Tenemos más bien al contrario, un modelo económico
incipiente en cual hunde inexorablemente su esencia en el modelo social que le
es propio, modelo al que determina, define y a la par consolida, escondiendo en realidad un interés de
sometimiento mediante la continua manipulación, destinado como no puede ser de
otra manera, a promover su propia mejora, cuando no la mera supervivencia
lograda en aquéllos donde otros sucumbieron.
Es un modelo neta y abiertamente comercial. Pero no, por el
contrario, un modelo amparado en el excedente.
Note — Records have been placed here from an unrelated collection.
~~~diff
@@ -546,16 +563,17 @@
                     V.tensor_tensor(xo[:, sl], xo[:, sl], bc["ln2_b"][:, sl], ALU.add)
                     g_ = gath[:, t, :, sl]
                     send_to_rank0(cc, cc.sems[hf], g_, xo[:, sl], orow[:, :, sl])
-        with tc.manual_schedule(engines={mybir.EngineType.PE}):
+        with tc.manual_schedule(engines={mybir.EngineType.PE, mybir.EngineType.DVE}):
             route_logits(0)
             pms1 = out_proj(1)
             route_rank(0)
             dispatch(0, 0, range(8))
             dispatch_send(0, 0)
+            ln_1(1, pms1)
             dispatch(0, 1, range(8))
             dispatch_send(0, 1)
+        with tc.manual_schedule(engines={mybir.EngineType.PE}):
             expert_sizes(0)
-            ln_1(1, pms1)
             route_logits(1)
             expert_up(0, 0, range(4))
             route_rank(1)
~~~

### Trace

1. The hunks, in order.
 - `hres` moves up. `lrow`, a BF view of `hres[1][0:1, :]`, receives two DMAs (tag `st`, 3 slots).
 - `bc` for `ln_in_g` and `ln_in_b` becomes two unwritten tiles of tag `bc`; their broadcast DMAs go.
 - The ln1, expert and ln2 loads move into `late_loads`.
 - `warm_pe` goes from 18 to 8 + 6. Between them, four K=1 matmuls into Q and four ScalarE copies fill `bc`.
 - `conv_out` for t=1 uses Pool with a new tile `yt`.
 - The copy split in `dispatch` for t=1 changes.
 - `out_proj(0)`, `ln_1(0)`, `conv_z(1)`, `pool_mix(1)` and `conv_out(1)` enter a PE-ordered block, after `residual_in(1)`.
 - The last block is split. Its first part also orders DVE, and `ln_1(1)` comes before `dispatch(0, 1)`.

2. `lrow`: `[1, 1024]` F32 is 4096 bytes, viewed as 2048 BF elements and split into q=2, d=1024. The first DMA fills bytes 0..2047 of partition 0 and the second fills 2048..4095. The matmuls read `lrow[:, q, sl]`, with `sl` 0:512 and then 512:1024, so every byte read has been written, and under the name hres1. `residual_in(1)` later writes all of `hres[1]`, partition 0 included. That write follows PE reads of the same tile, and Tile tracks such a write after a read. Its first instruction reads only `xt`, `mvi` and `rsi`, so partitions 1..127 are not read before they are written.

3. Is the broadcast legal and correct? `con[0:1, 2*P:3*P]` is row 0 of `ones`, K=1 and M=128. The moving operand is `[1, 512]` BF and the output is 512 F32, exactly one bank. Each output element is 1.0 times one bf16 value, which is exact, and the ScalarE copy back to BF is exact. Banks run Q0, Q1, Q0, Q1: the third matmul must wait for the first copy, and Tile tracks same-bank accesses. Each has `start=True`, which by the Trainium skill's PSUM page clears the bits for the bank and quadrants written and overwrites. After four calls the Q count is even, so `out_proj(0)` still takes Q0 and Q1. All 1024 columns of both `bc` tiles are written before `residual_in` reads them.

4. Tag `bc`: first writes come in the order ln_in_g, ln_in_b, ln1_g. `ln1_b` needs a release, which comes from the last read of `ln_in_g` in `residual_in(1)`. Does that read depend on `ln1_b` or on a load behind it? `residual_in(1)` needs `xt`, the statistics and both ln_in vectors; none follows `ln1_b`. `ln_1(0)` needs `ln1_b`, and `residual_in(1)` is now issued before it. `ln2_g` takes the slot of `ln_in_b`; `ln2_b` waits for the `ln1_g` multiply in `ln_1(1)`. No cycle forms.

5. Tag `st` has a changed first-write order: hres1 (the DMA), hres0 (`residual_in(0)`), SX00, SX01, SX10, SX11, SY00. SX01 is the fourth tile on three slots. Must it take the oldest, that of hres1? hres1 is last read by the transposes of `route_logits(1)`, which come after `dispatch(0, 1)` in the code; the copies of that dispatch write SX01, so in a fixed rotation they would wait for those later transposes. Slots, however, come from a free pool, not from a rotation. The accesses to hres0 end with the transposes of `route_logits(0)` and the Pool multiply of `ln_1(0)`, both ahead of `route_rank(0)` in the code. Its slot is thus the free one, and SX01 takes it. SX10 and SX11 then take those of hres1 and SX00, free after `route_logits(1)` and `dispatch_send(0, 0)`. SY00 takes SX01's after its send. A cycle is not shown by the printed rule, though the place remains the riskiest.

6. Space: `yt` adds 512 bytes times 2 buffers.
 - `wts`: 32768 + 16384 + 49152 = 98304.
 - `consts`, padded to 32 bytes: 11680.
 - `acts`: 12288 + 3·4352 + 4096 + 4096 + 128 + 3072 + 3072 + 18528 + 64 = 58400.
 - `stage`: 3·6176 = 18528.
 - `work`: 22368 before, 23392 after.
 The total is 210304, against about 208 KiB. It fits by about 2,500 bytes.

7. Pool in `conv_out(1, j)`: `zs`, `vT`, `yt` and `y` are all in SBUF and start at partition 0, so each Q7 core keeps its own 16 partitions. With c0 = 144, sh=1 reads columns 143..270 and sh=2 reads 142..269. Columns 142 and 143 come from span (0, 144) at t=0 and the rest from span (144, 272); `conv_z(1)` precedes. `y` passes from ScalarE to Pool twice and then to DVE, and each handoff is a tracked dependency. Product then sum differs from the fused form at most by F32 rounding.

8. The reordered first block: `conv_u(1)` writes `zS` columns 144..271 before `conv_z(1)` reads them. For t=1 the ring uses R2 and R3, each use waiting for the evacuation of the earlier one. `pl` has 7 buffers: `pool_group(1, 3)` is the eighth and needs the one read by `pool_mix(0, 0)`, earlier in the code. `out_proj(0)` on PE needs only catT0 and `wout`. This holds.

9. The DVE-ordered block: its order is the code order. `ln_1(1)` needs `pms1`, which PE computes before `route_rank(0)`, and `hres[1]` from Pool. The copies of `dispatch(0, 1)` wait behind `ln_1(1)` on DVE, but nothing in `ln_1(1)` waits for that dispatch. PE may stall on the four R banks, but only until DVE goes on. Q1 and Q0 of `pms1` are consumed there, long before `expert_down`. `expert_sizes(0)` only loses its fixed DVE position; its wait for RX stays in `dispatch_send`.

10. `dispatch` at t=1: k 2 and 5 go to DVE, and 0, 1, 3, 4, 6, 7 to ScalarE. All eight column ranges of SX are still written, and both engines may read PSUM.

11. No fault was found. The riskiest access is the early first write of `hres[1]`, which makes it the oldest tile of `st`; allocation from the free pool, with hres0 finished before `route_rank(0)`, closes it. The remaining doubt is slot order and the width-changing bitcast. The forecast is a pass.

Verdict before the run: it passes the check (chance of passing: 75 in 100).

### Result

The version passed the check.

Es éste como se sabe, el resultado cuantitativo de la existencia de una
sobra respecto de lo producido para con lo necesitado, cuya existencia en lo más
básico nos sirve para dar por superada la economía
de subsistencia, para dar la bienvenida con ilusión al nuevo periodo de
mercado, preludio, cómo no considerarlo, del Capitalismo.
Pero tal y como se puede constatar, no se trata de un
excedente accidental. Ni siquiera de un excedente producido de manera
secundaria. Se trata por el contrario de un excedente primario, que viola las
normas de rectitud conceptual en tanto que el mismo no constituye una sobra,
sino que más bien responde desde el primero hasta el último de sus gramos
(constatándose en tal hecho la novedad) a una toma de medidas productivas
destinadas a lograr su existencia, manifestando su constatación.
Se trata pues, de un excedente artificial, absoluta y
totalmente manufacturado. Semejante hecho, o más concretamente la comprensión
de las implicaciones que tiene, sirve de manera ejemplar para comprender la
magnitud de los cambios a los que hacemos alusión.
Se trata de un proceso tan revolucionario, que
inexorablemente lleva a saltar por los aires las estructuras sociales propias
del medievo.
Por un lado, el campo, como unidad básica de control y
dominio, se ve súbitamente superado por el auge y la recuperación de las
ciudades las cuales, presas de la desazón que sobre ellas se cernía desde la Peste
Negra de 1348, que
las había hundido en el ostracismo, llevándolas simbólicamente a la desaparición.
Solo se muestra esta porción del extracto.